== Data for processing ==
[Start of Attachment]

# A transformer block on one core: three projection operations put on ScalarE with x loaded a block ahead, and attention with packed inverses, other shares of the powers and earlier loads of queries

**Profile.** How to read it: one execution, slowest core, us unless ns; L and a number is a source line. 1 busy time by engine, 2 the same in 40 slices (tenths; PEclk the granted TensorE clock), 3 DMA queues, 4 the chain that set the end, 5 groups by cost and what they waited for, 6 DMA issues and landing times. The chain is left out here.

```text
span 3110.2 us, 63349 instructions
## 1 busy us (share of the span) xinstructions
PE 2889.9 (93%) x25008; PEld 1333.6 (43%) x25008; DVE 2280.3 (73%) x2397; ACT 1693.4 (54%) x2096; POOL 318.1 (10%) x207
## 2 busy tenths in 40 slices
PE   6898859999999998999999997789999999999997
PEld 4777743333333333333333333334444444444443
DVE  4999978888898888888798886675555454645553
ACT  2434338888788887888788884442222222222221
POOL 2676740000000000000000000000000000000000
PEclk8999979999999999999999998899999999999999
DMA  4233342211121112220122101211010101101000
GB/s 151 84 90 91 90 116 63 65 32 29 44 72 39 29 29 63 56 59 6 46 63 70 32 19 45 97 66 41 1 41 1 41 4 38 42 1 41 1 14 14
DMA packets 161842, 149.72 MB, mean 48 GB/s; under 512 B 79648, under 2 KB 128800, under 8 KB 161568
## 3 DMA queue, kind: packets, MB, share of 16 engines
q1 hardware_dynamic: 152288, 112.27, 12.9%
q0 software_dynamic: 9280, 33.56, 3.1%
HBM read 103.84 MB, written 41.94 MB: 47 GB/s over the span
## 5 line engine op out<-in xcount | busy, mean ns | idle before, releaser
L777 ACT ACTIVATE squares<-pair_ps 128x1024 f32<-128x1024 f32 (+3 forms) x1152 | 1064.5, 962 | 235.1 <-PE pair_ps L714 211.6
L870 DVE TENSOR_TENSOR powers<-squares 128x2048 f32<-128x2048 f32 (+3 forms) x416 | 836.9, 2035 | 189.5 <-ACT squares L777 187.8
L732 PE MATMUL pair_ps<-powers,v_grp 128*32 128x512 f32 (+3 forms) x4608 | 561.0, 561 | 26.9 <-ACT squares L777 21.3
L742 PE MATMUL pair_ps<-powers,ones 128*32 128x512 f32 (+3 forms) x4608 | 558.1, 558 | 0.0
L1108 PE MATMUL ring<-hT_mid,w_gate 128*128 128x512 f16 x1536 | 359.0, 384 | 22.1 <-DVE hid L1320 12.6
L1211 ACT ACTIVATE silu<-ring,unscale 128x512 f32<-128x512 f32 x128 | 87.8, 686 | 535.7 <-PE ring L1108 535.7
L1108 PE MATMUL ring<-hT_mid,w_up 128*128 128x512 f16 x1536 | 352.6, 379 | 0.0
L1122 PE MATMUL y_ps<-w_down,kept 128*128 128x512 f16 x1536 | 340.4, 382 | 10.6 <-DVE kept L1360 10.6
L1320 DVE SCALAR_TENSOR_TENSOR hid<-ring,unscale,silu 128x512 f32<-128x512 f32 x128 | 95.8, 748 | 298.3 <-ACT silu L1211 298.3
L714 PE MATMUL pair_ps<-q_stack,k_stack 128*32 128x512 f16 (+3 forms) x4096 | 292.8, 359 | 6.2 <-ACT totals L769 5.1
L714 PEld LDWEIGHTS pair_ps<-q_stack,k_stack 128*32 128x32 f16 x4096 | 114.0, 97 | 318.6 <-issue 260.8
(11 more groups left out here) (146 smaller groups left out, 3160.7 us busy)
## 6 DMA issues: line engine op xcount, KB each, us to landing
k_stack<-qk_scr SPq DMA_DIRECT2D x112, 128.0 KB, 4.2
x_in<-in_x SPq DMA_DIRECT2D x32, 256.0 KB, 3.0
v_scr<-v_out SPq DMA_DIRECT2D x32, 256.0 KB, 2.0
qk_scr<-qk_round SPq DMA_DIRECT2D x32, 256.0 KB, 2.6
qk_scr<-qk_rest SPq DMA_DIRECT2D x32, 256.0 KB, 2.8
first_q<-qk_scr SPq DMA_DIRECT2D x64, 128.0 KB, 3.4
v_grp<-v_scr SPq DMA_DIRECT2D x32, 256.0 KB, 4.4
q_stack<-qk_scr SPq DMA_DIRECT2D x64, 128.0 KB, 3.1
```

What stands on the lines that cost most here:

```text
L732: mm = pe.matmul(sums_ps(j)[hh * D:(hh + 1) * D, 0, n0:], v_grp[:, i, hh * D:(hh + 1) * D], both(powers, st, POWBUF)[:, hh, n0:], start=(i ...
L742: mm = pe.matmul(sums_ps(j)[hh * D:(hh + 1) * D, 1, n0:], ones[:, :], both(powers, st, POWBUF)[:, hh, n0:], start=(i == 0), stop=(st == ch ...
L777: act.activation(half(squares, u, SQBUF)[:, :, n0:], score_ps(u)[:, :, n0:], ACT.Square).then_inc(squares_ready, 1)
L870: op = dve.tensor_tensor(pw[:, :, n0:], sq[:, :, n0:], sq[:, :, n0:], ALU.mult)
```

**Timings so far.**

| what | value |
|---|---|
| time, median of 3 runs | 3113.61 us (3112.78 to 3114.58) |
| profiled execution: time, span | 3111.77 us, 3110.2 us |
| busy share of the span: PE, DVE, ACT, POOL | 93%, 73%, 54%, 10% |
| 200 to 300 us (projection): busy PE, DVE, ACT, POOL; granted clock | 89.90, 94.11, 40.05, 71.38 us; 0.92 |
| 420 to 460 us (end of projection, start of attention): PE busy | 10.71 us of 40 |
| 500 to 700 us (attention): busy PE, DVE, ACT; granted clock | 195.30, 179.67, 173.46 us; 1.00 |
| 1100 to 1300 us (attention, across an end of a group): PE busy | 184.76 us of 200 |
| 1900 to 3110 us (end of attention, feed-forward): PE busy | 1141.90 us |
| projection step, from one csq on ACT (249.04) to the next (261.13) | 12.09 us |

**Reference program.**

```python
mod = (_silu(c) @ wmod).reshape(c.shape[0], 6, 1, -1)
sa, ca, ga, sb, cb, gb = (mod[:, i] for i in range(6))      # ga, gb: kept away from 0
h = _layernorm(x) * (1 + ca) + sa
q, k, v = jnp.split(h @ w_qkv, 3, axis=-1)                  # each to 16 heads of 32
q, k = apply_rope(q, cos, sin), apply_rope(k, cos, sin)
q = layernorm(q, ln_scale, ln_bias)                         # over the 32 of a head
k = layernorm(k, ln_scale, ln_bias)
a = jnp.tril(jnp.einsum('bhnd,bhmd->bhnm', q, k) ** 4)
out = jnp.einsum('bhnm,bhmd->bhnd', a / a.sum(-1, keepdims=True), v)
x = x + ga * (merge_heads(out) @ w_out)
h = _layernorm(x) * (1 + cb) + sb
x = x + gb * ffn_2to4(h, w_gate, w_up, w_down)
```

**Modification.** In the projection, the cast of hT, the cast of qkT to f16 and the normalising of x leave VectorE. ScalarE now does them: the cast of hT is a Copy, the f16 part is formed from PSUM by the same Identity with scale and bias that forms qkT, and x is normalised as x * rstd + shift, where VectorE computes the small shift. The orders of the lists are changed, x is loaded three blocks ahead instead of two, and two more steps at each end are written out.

[End of Attachment]
[Start of Attachment]

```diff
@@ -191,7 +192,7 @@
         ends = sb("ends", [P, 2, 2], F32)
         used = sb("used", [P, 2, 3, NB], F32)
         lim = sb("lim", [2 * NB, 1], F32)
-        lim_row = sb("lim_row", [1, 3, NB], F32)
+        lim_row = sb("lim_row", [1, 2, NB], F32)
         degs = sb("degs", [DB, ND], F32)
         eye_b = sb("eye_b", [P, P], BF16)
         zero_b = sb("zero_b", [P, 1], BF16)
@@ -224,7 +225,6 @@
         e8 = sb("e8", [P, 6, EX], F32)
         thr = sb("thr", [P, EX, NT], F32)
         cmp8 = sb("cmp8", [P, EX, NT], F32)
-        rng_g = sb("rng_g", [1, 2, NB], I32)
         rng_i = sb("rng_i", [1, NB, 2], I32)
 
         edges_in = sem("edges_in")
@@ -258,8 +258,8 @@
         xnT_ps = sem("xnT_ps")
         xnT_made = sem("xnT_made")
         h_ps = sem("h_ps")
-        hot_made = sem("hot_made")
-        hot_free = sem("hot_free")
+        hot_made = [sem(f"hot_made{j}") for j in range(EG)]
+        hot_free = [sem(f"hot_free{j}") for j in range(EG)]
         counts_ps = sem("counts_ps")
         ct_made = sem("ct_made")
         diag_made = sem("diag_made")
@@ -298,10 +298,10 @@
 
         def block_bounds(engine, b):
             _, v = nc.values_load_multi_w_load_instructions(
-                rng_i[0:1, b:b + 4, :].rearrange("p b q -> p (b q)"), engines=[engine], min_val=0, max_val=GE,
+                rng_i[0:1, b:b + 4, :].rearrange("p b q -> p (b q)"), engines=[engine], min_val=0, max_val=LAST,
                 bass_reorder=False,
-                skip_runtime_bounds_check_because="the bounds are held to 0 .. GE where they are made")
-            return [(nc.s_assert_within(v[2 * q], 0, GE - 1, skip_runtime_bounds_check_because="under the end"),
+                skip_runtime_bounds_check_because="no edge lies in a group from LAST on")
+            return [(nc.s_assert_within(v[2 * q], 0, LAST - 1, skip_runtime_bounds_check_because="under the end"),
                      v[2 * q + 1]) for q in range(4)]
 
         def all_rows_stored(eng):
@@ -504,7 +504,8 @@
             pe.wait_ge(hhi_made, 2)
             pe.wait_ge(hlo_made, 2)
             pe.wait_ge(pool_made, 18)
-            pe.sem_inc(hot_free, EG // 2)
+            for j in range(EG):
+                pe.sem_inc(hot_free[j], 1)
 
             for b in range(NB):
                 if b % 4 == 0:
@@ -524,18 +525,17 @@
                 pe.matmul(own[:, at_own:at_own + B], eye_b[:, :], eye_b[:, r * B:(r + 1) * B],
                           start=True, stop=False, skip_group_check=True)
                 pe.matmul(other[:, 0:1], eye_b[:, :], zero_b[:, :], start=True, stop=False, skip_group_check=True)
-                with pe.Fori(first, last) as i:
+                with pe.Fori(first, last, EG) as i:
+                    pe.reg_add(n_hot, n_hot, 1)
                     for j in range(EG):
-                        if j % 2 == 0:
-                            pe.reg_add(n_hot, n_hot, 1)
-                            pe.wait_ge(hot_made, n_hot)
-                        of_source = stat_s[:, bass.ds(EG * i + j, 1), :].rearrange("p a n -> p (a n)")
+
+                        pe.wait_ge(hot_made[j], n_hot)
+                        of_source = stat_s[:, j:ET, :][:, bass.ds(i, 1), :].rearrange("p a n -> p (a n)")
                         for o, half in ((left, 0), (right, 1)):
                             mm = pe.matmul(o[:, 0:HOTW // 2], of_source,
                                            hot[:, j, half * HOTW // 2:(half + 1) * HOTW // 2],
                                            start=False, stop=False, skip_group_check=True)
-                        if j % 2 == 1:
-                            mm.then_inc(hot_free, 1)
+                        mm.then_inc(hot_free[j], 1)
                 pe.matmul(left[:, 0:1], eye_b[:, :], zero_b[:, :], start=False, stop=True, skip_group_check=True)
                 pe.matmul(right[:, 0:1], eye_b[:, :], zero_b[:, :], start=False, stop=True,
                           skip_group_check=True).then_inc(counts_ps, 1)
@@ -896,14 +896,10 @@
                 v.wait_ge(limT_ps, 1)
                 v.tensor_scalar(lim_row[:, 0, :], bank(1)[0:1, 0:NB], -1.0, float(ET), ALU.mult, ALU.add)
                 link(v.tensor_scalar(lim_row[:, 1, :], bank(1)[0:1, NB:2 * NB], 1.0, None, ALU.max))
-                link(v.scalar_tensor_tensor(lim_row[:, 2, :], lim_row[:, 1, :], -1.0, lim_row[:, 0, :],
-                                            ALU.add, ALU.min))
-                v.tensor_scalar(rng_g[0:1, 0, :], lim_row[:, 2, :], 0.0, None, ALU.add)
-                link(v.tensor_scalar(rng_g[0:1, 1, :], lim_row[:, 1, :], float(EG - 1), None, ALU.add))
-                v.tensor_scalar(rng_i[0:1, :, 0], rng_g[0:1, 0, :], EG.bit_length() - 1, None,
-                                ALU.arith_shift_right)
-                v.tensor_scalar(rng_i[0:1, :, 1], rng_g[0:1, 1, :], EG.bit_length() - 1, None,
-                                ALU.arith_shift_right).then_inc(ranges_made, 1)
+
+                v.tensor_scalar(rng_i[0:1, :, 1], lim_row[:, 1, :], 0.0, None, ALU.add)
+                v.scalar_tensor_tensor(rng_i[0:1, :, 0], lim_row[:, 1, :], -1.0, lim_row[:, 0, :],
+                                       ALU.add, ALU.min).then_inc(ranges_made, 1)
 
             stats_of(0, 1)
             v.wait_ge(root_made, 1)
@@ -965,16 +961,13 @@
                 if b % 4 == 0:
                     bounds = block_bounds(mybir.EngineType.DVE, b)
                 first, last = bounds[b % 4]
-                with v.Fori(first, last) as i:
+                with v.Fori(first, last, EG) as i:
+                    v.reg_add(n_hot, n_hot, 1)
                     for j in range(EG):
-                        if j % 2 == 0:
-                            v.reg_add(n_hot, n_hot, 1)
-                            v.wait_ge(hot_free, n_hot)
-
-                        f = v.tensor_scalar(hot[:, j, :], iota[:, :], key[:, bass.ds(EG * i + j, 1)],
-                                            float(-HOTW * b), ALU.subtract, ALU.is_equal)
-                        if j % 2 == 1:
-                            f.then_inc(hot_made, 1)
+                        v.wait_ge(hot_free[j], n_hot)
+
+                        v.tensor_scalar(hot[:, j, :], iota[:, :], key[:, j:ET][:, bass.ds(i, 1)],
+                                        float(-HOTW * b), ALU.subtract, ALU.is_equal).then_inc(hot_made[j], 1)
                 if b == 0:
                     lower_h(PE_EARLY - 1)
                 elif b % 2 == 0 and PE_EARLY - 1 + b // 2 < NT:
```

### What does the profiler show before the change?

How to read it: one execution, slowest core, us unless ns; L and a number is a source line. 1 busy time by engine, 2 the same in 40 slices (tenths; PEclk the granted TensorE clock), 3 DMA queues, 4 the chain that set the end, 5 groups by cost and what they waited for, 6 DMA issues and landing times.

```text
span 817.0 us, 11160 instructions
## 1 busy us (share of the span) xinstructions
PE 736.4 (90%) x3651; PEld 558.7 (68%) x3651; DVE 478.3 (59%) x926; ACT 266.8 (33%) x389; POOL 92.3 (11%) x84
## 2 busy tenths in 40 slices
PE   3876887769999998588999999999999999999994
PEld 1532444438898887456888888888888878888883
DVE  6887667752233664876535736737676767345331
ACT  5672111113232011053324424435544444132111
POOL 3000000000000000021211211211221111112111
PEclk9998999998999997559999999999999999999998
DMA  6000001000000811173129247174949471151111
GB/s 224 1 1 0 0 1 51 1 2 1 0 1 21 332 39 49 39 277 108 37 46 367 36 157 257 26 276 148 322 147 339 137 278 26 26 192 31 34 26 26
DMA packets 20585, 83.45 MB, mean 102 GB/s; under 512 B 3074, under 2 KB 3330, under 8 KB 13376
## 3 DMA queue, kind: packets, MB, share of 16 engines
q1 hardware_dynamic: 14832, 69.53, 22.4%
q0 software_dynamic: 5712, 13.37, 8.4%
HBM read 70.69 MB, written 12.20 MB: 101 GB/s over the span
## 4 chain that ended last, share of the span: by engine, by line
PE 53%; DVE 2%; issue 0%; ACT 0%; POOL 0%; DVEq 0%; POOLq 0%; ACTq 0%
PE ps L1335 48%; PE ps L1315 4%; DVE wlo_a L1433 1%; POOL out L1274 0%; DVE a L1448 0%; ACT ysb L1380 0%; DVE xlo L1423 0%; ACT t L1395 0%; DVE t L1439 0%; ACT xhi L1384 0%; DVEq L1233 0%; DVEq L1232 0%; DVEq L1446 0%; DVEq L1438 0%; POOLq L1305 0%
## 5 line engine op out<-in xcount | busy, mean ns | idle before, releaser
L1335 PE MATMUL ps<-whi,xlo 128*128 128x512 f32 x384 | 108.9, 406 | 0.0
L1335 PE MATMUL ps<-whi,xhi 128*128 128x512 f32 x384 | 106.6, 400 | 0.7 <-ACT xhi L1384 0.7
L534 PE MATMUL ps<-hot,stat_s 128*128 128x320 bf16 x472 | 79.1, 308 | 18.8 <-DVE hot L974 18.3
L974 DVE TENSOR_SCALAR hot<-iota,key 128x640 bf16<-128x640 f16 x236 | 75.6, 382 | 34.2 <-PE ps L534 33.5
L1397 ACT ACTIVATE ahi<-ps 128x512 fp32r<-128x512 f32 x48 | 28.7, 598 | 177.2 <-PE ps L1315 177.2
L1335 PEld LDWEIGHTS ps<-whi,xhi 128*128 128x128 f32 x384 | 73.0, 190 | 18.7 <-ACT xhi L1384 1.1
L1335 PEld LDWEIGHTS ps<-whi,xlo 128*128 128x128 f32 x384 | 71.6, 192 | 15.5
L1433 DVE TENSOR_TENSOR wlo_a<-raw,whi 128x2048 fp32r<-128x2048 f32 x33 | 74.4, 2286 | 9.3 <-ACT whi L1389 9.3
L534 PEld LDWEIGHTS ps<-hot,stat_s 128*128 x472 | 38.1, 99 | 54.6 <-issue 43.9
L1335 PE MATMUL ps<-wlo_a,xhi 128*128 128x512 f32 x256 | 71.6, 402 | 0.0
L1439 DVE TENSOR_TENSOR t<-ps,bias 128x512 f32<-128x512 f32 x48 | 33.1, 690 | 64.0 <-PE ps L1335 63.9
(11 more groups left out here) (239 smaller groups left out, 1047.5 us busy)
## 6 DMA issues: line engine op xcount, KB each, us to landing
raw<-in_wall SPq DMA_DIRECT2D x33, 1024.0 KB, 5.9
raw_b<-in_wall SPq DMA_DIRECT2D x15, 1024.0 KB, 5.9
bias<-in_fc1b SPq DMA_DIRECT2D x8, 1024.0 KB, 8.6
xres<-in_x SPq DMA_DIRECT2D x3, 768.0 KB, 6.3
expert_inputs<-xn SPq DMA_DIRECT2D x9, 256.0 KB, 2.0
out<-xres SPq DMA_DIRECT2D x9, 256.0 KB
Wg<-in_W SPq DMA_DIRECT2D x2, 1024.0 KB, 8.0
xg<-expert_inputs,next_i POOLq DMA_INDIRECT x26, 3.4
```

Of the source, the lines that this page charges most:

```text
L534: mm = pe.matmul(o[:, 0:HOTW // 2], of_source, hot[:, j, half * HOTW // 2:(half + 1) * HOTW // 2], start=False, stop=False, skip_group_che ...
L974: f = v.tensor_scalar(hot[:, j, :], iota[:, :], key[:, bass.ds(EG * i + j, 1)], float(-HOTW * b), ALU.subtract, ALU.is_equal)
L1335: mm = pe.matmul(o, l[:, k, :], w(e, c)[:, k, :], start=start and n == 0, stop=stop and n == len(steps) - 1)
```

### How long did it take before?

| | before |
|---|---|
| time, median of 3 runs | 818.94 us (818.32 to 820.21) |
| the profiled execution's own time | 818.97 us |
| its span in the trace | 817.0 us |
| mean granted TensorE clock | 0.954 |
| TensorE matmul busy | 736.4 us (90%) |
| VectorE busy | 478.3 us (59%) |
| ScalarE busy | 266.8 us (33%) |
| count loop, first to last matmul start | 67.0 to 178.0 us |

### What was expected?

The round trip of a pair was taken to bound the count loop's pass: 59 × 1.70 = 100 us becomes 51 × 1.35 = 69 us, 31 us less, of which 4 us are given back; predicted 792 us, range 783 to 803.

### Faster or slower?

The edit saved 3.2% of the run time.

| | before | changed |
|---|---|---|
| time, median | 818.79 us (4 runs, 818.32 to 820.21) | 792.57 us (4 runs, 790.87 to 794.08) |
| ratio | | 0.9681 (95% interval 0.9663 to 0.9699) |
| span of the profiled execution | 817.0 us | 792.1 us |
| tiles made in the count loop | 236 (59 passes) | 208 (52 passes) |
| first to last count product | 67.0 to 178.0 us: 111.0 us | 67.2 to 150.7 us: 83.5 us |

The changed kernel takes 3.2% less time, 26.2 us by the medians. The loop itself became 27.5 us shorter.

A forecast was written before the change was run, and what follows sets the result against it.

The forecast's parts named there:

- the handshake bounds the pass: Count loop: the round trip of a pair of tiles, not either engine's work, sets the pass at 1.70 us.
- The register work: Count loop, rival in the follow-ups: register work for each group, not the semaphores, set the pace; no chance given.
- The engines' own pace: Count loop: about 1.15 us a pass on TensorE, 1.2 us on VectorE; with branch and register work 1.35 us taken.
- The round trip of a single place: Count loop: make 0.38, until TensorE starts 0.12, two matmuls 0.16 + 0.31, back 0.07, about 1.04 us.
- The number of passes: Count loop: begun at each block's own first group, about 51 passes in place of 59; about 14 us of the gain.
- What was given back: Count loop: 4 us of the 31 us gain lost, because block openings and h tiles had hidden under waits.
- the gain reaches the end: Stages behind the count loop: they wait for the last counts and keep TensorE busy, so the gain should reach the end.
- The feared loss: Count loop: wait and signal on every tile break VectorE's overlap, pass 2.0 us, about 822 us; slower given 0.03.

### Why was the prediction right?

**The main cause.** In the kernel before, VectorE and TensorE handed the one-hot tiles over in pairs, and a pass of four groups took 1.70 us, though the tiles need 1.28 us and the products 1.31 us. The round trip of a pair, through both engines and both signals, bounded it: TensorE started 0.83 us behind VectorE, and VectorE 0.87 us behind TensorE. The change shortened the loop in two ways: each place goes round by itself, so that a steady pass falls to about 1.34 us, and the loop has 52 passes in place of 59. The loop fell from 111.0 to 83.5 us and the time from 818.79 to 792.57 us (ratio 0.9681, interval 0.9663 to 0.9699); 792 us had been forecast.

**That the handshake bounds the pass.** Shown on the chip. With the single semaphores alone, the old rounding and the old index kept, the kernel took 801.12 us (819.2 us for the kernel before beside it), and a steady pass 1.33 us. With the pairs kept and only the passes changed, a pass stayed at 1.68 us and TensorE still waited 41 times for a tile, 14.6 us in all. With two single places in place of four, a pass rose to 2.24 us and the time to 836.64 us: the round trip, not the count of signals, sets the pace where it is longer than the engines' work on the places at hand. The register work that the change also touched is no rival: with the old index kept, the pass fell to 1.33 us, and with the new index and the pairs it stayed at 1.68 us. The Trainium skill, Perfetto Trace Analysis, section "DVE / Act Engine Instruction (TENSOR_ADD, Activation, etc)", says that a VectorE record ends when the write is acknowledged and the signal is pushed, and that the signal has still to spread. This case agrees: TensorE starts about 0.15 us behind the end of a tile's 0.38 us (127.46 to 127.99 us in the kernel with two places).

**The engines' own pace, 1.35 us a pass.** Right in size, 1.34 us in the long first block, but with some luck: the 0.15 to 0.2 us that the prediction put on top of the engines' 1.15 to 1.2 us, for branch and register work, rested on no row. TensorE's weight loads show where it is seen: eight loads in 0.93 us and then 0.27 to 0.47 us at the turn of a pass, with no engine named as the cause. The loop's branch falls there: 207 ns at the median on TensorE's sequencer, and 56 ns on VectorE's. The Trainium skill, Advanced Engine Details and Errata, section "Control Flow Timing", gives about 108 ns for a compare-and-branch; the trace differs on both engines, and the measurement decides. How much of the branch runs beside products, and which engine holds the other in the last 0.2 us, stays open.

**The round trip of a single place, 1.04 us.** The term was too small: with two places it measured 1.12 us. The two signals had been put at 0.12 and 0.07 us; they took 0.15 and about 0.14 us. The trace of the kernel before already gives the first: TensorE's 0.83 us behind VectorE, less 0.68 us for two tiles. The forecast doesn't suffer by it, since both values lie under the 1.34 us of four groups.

[End of Attachment]

== Task ==
Copy every line of the material in which the word "ends" occurs.

== Answer section ==
         ends = sb("ends", [P, 2, 2], F32)
**That the handshake bounds the pass.** Shown on the chip. With the single semaphores alone, the old rounding and the old index kept, the kernel took 801.12 us (819.2 us for the kernel before beside it), and a steady pass 1.33 us. With the pairs kept and only the passes changed, a pass stayed at 1.68 us and TensorE still waited 41 times for a tile, 14.6 us in all. With two single places in place of four, a pass rose to 2.24 us and the time to 836.64 us: the round trip, not the count of signals, sets the pace where it is longer than the engines' work on the places at hand. The register work that the change also touched is no rival: with the old index kept, the pass fell to 1.33 us, and with the new index and the pairs it stayed at 1.68 us. The Trainium skill, Perfetto Trace Analysis, section "DVE / Act Engine Instruction (TENSOR_ADD, Activation, etc)", says that a VectorE record ends when the write is acknowledged and the signal is pushed, and that the signal has still to spread. This case agrees: TensorE starts about 0.15 us behind the end of a tile's 0.38 us (127.46 to 127.99 us in the kernel with two places).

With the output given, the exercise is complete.